Her laugh was low, intimate.
“Big night Saturday night?”
“You ought to know,” I said cheerfully. “I couldn’t keep up with you.”
“Bill, listen.” Her voice was businesslike now, short and clipped. “Miller liked you, I think. And so did the others. But this is a producing business, Bill. We have to have — you know — stock. You get ten percent of what your girls do, no matter what. But we have to have a fresh supply. They become old hat to the customers and, not only that, they disappear. We lost one the other night, the girl who made the tape.”
For the first time since the party I began to feel secure. Apparently the incidents had been accepted as a matter of course. Nobody cared. Only human lives were involved. And what did that mean when there were so many others who could be used for the same purpose?
“I’m going out of town for a few days,” I told her. “To get the girl I spoke about. But I don’t want her on my hands after I return to the city. How would Friday night be, at your place?”
“Say, at eight?”
“Yes, eight would be good.”
There was a long silence during which I visualized the look of anticipation in Eudora Channing’s eyes as she contemplated the fun they would be able to have with a real live innocent. It was almost enough to make me puke.
“A thing like that is worth a fortune,” she breathed. “Really, Bill, it is.”
“I know,” I agreed. “Why else would I spend all week running her down?”
She told me it made her unhappy to think that I would be gone for so long. I don’t know whether she was lying or not. But I had made up my mind that I wouldn’t touch her again
even if it meant my life. I was glad when she finally blew a noisy kiss into my ear and I was able to hang up.
Another dime connected me with the offices of Federson and Federson. Lucy Miller said she was delighted that I had phoned her. She consented, readily, to my suggestion that we meet at a nearby bar and discuss her future. She told me that she would get there shortly after five but that she would wait for me if I was late.
City Hospital is in the north end of the city and by the time I reached there, riding the subway, it was almost two o’clock. After several unsuccessful attempts, I eventually learned the floor upon which Diana Sanderson was being held and, somewhat later, I was ushered into the office of the consulting psychiatrist.

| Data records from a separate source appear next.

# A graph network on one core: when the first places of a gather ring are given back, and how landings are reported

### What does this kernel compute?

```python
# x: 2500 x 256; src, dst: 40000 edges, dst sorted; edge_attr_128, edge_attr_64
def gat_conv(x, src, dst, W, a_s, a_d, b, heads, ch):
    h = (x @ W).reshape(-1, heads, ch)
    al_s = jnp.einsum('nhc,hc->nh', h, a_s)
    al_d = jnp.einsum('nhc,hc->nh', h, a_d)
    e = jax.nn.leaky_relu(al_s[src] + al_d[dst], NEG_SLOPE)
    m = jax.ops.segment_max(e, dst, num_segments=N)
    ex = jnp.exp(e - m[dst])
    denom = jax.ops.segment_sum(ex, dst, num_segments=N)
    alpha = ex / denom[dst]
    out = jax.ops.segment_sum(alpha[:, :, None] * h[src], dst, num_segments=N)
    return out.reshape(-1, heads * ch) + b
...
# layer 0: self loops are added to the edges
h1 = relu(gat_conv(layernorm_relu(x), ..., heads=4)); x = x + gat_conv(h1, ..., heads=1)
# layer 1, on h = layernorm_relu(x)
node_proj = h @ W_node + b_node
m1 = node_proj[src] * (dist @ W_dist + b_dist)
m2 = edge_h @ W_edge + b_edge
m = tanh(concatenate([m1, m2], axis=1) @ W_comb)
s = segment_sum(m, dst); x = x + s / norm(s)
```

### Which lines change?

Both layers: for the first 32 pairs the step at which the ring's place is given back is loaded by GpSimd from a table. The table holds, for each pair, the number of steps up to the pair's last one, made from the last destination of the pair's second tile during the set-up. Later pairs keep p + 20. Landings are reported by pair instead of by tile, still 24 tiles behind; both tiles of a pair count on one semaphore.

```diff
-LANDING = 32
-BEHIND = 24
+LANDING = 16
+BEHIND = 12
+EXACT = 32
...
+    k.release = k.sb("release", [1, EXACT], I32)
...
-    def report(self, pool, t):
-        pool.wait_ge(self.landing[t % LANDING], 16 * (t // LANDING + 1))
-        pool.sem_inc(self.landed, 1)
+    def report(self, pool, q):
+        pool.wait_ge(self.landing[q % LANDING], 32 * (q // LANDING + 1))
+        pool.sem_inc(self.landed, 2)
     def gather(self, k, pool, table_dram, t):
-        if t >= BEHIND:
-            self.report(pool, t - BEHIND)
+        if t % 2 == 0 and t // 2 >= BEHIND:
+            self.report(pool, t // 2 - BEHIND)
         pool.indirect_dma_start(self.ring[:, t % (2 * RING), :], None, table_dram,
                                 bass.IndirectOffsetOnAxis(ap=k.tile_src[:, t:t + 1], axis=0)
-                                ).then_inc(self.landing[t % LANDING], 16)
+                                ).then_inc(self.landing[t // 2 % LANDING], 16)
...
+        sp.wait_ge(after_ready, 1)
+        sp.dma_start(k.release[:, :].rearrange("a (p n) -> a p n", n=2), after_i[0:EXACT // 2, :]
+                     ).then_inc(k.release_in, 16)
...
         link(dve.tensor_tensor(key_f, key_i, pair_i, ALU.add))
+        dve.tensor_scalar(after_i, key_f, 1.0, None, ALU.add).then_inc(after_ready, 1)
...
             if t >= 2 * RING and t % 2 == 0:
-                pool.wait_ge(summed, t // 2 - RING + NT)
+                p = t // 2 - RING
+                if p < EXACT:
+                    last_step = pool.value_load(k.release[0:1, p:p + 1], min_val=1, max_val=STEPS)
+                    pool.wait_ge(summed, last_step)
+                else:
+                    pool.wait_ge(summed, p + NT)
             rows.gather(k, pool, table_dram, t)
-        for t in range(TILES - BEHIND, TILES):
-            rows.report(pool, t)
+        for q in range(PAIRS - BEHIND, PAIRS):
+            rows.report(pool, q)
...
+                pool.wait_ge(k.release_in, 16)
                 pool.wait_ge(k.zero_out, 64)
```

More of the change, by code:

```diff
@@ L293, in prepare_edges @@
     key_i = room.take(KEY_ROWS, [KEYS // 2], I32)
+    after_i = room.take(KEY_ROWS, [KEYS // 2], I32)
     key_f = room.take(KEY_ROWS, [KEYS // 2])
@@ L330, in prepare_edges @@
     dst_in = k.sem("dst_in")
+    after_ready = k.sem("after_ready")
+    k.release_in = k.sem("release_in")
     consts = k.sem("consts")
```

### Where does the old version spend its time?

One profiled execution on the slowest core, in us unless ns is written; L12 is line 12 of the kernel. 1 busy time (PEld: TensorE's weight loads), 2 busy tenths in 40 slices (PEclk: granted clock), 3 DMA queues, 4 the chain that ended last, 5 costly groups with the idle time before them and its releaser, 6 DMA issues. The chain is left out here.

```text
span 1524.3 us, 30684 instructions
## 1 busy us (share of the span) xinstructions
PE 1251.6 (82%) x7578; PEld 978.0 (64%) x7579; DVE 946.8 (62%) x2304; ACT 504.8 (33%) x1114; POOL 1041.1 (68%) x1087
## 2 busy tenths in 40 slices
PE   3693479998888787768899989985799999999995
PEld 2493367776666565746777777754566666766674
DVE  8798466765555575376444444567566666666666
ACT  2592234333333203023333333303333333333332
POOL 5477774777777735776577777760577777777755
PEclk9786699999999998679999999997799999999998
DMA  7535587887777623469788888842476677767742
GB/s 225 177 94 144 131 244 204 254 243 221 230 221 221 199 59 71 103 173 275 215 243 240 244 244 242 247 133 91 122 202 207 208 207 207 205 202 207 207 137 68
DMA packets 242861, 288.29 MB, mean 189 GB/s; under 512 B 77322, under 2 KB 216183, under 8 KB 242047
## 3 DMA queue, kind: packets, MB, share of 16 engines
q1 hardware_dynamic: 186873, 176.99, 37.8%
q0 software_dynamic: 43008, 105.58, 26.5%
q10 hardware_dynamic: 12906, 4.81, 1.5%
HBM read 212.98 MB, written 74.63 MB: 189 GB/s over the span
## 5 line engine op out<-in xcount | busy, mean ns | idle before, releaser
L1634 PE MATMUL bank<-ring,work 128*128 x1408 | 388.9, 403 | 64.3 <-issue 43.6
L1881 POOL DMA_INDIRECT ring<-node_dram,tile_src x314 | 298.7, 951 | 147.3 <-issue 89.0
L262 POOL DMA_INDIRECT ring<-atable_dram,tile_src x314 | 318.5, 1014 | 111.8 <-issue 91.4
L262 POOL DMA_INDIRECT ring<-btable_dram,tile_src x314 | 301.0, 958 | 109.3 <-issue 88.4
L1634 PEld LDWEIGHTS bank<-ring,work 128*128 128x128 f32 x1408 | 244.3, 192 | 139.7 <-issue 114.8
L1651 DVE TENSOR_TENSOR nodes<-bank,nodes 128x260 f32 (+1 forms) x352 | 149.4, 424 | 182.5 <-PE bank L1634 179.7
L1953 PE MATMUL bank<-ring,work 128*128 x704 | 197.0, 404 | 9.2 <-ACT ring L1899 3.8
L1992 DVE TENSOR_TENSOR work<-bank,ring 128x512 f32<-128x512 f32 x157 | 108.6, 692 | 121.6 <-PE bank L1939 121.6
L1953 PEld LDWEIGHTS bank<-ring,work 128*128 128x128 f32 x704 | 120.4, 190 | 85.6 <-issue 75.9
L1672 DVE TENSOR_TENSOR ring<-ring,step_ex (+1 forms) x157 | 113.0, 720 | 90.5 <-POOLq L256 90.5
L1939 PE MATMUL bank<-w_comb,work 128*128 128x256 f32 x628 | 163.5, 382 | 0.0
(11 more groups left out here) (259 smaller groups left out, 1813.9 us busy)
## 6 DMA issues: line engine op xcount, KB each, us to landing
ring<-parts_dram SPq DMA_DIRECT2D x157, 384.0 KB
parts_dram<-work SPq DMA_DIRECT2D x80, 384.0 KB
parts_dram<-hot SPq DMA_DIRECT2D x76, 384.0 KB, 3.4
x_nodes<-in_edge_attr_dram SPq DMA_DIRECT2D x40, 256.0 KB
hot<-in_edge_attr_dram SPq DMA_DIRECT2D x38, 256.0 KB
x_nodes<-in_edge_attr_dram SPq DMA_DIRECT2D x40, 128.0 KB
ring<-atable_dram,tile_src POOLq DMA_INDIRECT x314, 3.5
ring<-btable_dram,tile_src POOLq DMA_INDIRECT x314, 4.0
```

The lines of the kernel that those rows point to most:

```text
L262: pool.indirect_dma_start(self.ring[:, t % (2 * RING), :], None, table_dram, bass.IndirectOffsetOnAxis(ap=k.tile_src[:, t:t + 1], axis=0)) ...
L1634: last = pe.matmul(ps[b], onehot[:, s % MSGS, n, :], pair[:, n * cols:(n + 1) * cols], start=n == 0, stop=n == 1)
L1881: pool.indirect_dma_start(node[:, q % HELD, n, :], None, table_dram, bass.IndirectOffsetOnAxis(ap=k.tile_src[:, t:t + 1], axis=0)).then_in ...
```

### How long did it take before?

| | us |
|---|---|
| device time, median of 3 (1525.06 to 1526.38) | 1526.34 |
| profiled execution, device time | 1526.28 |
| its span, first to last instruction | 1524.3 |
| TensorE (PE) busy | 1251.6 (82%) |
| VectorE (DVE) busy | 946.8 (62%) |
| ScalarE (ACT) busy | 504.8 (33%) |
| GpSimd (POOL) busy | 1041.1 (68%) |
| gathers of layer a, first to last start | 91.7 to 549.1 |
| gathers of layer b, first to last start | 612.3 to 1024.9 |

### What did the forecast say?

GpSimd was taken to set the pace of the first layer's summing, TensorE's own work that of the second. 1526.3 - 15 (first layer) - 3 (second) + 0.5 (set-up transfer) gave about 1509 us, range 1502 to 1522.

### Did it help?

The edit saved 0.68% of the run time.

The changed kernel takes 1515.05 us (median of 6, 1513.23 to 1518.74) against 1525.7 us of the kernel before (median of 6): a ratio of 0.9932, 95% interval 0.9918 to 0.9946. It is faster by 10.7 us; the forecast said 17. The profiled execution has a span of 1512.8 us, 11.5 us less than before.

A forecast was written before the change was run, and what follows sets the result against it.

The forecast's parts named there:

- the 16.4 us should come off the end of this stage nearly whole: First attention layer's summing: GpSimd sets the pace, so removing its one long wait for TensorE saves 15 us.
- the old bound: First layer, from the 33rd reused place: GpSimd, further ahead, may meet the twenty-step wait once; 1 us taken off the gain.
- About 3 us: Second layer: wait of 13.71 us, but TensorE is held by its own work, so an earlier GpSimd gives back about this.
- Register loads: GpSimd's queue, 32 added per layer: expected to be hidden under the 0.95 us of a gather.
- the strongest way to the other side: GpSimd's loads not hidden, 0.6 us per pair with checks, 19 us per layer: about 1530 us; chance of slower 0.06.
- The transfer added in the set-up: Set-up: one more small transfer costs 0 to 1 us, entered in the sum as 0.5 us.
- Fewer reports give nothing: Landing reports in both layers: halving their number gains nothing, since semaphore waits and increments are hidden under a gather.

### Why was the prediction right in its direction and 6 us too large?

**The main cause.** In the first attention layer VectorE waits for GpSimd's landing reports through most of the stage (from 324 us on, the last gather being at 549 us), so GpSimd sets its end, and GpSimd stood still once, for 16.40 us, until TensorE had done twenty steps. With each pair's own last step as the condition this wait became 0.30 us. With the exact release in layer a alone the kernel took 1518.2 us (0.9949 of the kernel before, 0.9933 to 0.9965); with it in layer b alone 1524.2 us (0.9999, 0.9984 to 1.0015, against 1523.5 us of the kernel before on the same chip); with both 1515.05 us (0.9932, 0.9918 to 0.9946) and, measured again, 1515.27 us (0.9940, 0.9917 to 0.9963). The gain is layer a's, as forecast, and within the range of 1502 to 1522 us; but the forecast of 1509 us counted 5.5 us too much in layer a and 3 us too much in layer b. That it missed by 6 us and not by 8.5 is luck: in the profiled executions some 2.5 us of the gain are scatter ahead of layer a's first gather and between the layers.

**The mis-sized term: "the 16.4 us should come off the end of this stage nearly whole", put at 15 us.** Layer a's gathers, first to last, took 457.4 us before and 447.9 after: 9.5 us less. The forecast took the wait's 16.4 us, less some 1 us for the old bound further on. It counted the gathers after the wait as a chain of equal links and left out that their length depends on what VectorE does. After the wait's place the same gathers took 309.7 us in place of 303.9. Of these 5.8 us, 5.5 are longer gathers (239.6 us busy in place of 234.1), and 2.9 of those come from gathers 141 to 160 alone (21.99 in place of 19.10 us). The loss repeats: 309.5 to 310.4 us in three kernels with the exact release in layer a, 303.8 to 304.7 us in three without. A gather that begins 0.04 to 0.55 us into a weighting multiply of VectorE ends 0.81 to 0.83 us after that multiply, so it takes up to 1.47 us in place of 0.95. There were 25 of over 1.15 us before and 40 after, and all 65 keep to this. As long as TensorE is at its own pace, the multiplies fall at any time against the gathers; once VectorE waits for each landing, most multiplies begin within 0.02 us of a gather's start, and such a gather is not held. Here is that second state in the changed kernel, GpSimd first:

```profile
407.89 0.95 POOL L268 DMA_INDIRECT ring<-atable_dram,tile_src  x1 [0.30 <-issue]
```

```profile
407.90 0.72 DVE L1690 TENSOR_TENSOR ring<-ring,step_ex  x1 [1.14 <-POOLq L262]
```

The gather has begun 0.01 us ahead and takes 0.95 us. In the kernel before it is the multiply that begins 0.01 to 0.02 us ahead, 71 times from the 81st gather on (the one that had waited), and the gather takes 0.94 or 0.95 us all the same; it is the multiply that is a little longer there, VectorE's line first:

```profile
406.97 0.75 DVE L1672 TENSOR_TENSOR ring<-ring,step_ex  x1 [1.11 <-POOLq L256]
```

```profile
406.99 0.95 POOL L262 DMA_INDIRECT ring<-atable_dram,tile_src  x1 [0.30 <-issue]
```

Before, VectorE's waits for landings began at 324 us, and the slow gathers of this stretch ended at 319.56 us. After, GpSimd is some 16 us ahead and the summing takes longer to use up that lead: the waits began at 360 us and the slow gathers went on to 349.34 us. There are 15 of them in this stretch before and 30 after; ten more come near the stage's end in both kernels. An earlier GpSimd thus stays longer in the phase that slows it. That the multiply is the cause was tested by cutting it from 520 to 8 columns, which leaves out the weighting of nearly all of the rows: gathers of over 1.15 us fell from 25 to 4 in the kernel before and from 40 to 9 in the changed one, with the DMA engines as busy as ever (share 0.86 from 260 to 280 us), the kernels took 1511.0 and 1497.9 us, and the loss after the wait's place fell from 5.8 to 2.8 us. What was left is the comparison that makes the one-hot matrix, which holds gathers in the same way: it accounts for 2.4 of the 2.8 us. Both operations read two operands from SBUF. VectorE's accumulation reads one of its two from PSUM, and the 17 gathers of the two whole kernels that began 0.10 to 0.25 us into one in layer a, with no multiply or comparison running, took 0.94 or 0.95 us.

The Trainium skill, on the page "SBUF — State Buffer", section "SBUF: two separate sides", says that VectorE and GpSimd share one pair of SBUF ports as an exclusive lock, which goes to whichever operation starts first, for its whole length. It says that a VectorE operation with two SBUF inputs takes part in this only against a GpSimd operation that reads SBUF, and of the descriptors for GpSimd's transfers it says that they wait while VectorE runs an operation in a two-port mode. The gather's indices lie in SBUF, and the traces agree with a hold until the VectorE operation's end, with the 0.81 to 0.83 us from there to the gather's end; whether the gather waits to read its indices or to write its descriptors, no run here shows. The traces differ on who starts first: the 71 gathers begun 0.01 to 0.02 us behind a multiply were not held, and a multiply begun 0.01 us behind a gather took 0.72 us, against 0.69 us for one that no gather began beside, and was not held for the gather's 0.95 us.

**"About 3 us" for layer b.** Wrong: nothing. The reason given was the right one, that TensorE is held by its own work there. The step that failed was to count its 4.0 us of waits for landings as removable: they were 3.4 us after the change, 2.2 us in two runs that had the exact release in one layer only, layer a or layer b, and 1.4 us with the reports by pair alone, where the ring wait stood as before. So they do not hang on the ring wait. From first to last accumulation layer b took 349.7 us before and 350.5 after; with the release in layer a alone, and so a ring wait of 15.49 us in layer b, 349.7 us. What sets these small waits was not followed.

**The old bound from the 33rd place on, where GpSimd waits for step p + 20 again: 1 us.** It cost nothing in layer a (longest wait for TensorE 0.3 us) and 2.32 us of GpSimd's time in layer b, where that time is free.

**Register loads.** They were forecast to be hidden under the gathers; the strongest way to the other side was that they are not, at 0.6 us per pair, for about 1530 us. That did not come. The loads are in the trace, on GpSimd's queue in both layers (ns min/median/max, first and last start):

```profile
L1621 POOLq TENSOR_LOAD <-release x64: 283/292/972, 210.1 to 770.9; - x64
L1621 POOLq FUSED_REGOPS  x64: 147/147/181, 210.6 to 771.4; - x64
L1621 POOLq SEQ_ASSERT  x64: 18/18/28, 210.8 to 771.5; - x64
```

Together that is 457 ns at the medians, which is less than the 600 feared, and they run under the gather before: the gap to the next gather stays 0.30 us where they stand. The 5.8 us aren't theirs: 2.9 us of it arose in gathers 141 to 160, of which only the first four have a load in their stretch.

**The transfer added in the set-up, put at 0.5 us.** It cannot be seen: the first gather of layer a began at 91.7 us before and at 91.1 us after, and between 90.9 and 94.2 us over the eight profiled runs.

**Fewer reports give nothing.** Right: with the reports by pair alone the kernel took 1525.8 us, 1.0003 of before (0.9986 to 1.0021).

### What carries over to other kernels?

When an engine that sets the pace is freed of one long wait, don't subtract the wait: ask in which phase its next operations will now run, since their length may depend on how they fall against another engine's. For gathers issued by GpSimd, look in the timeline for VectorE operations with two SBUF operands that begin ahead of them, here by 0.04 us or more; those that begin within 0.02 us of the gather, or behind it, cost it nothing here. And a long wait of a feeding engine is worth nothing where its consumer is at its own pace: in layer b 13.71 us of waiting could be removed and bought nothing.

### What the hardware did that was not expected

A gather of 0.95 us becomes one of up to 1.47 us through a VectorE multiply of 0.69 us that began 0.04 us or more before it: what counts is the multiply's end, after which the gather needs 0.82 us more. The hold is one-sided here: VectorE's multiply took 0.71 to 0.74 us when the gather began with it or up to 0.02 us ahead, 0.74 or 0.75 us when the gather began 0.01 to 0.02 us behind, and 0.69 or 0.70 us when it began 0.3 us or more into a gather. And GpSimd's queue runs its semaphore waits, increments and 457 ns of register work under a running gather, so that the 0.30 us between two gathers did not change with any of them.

“Dr. Frank,” he said, rising from behind his desk and extending his hand. “May I assist you?”
I told him who I was but, naturally, it meant absolutely nothing to him. I said that I was interested in Diana Sanderson and that I wished to talk to him about her.
Dr. Frank was an extremely restless individual, very tall and thin, and when he spoke it seemed to be with a great deal of effort. He asked me if I was a friend and I told him I was. After he had confirmed this through a series of intercom communications, he became more friendly and talkative.
“I talked with the girl this morning,” he said. “She seems perfectly normal, nothing out of the ordinary.” He smiled, obviously considering what he had just told me. “Oh, I grant you that normal people seldom run around setting fire to their places of employment, but — well, as I say, I think she is all right. I believe she was compelled to do what she did for some desperate reason but, so far, she has been unwilling to tell us about it. Perhaps she will. I don’t know. I’ll have to talk with her again.”
I asked him if it were possible for me to see her for a few moments but he said this would be a violation of the rules since she was confined for having committed a crime.
“Would you give her a message for me?”
“I might. It depends on what it is.”
“Just tell her Bill Morgan said for her not to worry. Tell her everything’s going to be all right.”